++++ DATASET RECORDS
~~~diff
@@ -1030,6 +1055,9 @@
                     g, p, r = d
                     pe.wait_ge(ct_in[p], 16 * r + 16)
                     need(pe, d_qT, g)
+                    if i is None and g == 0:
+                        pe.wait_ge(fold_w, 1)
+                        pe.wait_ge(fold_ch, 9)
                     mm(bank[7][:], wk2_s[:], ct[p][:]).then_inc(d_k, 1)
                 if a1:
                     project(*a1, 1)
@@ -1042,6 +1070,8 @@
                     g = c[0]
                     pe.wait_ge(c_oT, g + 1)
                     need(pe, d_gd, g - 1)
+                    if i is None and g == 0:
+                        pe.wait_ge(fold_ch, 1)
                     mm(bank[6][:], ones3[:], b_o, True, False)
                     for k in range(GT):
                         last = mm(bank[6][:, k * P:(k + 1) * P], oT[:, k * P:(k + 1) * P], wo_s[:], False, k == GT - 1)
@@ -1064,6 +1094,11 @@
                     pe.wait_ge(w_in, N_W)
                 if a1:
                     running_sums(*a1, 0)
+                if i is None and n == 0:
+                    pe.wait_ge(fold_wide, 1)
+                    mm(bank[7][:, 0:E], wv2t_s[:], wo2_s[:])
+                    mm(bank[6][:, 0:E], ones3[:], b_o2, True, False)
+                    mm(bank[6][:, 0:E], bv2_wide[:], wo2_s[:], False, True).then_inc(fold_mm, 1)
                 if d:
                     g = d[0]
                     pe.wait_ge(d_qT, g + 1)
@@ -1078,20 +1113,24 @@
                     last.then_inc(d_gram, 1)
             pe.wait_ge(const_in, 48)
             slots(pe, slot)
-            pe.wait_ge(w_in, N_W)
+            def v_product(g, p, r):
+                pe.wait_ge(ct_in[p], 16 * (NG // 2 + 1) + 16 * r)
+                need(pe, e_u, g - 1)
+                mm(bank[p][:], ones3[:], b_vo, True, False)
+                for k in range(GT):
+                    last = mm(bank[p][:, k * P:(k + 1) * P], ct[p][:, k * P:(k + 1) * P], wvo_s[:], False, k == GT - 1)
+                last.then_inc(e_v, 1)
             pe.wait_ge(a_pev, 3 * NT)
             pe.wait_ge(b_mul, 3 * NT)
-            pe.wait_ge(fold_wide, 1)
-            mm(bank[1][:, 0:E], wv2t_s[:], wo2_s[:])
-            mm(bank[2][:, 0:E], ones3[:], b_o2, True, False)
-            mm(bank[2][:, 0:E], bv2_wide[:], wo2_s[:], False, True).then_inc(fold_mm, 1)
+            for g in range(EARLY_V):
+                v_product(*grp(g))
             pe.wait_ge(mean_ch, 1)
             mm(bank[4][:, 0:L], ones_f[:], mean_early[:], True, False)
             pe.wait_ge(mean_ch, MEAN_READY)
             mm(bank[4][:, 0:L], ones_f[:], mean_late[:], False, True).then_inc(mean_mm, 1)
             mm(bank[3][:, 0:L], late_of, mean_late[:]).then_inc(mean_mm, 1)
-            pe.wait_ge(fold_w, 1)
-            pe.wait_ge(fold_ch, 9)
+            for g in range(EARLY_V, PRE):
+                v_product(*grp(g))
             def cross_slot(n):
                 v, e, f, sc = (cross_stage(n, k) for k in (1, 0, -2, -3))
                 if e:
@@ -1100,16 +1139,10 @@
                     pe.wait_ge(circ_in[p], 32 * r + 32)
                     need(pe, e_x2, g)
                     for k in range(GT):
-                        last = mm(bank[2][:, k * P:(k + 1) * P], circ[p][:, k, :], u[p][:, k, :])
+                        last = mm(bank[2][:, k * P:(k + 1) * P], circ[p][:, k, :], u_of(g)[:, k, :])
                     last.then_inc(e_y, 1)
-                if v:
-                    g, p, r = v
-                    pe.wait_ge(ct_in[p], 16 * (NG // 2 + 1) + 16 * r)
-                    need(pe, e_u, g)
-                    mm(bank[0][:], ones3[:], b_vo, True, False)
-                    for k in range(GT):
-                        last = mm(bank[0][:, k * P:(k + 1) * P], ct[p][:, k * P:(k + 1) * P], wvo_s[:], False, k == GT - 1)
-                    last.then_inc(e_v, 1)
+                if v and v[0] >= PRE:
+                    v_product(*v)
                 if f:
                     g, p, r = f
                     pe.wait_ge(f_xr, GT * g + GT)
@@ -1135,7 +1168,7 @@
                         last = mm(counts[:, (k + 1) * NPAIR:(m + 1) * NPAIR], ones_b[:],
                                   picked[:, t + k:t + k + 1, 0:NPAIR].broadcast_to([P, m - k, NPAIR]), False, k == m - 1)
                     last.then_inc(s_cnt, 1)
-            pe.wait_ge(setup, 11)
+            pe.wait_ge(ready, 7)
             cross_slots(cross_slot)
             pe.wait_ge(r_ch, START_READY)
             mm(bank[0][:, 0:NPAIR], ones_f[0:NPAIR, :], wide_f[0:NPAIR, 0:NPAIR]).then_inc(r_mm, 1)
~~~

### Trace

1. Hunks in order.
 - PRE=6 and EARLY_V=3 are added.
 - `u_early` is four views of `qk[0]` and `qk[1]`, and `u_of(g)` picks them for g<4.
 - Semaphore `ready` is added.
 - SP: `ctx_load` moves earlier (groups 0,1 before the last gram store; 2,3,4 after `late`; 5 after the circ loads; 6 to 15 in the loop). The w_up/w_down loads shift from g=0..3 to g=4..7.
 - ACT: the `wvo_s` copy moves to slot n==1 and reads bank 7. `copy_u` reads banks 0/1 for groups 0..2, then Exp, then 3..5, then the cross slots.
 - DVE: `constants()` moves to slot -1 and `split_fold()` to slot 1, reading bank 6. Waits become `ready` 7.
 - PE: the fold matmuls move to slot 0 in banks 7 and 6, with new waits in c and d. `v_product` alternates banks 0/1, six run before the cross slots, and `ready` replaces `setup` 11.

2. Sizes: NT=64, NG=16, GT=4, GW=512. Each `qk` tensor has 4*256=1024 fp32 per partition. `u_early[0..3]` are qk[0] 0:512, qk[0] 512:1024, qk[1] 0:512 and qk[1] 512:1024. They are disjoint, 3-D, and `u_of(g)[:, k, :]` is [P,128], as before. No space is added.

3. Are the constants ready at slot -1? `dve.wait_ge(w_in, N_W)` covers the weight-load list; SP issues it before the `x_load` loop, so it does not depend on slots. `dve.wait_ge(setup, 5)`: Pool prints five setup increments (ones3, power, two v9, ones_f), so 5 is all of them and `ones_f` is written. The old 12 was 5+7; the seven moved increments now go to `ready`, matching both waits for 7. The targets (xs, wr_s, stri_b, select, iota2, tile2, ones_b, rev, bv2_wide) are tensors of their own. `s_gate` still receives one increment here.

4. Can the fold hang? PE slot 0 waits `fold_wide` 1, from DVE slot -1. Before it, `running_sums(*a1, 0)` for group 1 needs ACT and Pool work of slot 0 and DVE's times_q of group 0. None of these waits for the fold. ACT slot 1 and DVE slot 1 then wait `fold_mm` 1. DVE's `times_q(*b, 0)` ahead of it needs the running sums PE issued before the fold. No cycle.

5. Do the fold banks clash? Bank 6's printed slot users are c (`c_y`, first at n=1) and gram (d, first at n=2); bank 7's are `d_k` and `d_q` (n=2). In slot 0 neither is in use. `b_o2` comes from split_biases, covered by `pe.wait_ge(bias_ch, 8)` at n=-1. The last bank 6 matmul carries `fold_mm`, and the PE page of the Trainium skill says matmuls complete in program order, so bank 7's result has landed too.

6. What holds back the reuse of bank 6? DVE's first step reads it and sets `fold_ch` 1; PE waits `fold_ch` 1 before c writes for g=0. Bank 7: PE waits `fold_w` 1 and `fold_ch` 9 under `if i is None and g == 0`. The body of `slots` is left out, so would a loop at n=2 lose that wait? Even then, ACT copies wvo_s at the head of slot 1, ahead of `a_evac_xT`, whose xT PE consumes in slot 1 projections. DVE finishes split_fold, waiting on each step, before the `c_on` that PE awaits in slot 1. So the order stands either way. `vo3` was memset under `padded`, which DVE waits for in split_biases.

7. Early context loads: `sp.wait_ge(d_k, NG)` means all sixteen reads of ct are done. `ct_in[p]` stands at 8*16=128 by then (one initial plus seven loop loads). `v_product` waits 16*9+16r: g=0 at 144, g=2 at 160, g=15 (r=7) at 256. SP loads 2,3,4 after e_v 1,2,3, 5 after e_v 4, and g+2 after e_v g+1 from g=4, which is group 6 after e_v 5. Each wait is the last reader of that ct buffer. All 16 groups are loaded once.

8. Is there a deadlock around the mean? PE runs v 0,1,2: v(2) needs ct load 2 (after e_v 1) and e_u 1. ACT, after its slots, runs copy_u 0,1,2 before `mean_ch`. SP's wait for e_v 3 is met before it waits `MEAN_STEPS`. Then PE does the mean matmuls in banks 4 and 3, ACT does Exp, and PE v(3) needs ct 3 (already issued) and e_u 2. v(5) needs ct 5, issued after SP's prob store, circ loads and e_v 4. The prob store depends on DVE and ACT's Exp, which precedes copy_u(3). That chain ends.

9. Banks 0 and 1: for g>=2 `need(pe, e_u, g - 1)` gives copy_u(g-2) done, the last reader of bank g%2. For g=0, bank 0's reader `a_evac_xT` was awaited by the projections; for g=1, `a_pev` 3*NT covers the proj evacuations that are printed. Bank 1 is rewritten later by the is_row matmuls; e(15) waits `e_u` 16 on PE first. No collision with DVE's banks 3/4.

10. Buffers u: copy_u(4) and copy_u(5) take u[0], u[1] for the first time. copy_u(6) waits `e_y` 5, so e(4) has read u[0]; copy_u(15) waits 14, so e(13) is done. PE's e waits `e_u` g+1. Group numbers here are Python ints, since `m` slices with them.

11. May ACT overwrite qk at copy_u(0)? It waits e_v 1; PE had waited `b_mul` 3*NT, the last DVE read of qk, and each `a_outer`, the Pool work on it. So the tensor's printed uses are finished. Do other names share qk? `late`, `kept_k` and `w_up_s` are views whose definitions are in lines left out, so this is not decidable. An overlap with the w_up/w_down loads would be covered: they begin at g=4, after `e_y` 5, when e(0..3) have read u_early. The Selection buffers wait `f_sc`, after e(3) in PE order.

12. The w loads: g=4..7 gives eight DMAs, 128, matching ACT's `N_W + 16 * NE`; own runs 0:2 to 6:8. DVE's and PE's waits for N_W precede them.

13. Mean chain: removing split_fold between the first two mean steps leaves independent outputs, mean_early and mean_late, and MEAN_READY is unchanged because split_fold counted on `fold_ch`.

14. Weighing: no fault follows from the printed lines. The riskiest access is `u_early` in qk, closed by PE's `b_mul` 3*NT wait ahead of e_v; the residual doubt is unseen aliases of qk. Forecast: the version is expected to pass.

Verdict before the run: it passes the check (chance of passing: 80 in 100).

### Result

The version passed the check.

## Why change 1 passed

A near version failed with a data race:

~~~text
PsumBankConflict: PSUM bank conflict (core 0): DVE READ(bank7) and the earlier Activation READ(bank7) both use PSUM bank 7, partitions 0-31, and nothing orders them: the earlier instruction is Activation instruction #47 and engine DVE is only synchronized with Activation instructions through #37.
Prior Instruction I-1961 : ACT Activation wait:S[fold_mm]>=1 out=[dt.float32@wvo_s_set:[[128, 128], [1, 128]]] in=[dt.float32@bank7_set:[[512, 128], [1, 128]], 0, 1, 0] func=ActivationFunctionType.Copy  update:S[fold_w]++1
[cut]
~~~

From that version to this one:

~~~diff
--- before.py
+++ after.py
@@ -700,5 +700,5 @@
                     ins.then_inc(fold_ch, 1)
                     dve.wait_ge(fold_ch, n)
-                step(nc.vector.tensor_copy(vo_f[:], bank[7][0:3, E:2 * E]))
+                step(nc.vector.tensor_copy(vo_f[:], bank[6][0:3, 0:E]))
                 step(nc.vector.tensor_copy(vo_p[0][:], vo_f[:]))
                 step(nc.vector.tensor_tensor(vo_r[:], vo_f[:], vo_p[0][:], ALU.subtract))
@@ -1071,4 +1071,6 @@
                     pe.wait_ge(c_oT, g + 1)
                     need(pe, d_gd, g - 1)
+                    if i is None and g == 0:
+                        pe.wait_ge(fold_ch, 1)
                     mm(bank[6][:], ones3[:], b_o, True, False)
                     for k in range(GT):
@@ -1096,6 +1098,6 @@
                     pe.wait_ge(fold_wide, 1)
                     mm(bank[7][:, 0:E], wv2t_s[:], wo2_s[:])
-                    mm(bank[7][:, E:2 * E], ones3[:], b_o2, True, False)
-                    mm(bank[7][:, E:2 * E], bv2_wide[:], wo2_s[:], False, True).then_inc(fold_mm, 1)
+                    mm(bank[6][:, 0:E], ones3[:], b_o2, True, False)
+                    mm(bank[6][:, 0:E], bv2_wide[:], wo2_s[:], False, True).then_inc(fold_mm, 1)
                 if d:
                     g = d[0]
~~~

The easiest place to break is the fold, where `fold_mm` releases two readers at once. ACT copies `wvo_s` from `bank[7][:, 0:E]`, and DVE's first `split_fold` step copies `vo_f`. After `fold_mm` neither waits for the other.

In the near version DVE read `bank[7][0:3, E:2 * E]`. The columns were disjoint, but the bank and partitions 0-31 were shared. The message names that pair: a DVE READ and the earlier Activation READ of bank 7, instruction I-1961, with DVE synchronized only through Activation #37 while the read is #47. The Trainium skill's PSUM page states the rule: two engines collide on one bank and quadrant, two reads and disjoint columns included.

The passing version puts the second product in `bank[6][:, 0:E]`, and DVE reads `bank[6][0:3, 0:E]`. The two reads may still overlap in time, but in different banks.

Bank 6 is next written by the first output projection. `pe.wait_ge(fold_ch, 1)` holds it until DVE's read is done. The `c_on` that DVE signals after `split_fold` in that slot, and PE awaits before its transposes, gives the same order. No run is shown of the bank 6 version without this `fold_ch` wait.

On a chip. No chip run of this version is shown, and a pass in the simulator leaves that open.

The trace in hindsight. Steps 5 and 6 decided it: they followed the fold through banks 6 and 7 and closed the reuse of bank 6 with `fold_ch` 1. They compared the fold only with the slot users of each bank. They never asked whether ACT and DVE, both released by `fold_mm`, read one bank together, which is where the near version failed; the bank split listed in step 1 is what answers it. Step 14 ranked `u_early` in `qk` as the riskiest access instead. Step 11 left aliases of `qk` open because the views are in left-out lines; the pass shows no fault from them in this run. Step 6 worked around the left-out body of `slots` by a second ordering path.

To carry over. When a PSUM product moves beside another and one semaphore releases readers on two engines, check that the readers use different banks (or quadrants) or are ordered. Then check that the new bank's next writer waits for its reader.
++++++++
++++ DATASET RECORDS
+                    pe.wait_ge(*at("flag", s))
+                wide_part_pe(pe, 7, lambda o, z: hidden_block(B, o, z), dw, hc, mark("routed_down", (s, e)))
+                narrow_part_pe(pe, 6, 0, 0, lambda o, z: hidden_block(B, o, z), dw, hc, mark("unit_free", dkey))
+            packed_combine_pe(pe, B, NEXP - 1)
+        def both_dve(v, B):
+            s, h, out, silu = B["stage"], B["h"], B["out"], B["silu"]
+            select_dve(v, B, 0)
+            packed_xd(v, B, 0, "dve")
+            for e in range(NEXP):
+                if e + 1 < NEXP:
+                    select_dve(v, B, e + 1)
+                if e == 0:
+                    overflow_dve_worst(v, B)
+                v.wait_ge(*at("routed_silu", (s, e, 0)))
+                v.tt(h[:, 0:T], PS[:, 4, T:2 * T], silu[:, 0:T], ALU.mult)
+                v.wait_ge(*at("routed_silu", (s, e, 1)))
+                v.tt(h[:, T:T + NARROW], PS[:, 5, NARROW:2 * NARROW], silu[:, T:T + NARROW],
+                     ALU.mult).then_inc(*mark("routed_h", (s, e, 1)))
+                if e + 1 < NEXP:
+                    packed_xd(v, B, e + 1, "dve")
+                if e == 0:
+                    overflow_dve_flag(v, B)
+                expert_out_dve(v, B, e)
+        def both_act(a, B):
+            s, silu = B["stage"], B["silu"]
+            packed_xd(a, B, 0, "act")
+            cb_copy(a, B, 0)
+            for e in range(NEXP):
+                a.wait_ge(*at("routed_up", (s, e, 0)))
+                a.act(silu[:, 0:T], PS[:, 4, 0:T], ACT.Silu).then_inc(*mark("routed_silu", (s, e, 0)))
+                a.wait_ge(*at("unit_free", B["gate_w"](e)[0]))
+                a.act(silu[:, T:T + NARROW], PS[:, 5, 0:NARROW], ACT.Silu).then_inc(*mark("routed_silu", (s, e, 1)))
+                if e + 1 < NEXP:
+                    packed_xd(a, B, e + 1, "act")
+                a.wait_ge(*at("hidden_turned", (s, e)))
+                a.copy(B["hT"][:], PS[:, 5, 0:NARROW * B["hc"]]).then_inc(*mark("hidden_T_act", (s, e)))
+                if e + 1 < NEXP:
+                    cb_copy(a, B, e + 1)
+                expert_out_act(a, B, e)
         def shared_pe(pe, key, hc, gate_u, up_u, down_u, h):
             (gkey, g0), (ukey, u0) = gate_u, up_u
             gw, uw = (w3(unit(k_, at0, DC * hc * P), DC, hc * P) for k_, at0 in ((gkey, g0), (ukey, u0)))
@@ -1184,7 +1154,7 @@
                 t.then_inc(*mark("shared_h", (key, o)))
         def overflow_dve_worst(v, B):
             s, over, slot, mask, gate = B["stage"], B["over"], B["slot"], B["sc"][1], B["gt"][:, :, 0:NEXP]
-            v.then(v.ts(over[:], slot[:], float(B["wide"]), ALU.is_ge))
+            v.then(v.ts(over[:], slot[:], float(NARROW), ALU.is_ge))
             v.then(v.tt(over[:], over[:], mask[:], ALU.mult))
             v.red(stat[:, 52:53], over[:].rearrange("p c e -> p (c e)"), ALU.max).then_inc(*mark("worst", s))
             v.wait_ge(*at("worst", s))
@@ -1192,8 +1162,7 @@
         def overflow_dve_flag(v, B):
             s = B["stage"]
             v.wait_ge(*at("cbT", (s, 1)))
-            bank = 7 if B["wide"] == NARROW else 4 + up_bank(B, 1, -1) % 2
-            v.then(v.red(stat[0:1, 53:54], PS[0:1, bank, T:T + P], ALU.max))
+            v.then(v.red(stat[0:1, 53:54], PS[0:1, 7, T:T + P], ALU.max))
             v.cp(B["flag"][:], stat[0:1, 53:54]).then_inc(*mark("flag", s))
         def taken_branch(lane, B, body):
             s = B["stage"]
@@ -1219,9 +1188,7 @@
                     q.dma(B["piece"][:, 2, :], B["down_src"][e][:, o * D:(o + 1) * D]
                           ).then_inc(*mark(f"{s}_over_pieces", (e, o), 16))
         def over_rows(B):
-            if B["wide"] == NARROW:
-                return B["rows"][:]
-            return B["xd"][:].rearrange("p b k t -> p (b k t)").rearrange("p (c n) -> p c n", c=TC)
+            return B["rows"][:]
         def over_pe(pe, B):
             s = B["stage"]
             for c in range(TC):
++++++++
§ **EXERCISE PROMPT**
Tally every line of the data that includes "runs". Report the number and nothing more.

§ **OUTPUT BELOW**
2